» Exercise details
Print the entries exactly as given.

(Records contained in a dataset)
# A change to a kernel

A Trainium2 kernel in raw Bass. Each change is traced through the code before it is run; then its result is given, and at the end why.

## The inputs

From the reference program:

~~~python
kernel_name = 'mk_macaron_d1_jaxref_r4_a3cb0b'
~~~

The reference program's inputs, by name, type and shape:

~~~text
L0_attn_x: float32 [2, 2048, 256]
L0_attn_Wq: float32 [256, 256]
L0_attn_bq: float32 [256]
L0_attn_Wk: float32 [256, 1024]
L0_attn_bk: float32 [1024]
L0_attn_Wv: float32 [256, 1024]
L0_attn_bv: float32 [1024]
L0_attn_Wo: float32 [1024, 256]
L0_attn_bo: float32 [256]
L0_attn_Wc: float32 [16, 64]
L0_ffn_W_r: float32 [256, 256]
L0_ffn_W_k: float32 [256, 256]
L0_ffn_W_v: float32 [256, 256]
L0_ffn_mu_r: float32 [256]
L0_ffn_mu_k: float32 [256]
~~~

» Response to the task
# A change to a kernel

A Trainium2 kernel in raw Bass. Each change is traced through the code before it is run; then its result is given, and at the end why.

## The inputs

From the reference program:

~~~python
kernel_name = 'mk_macaron_d1_jaxref_r4_a3cb0b'
~~~

The reference program's inputs, by name, type and shape:

~~~text
L0_attn_x: float32 [2, 2048, 256]
L0_attn_Wq: float32 [256, 256]
L0_attn_bq: float32 [256]
L0_attn_Wk: float32 [256, 1024]
L0_attn_bk: float32 [1024]
L0_attn_Wv: float32 [256, 1024]
L0_attn_bv: float32 [1024]
L0_attn_Wo: float32 [1024, 256]
L0_attn_bo: float32 [256]
L0_attn_Wc: float32 [16, 64]
L0_ffn_W_r: float32 [256, 256]
L0_ffn_W_k: float32 [256, 256]
L0_ffn_W_v: float32 [256, 256]
L0_ffn_mu_r: float32 [256]
L0_ffn_mu_k: float32 [256]
~~~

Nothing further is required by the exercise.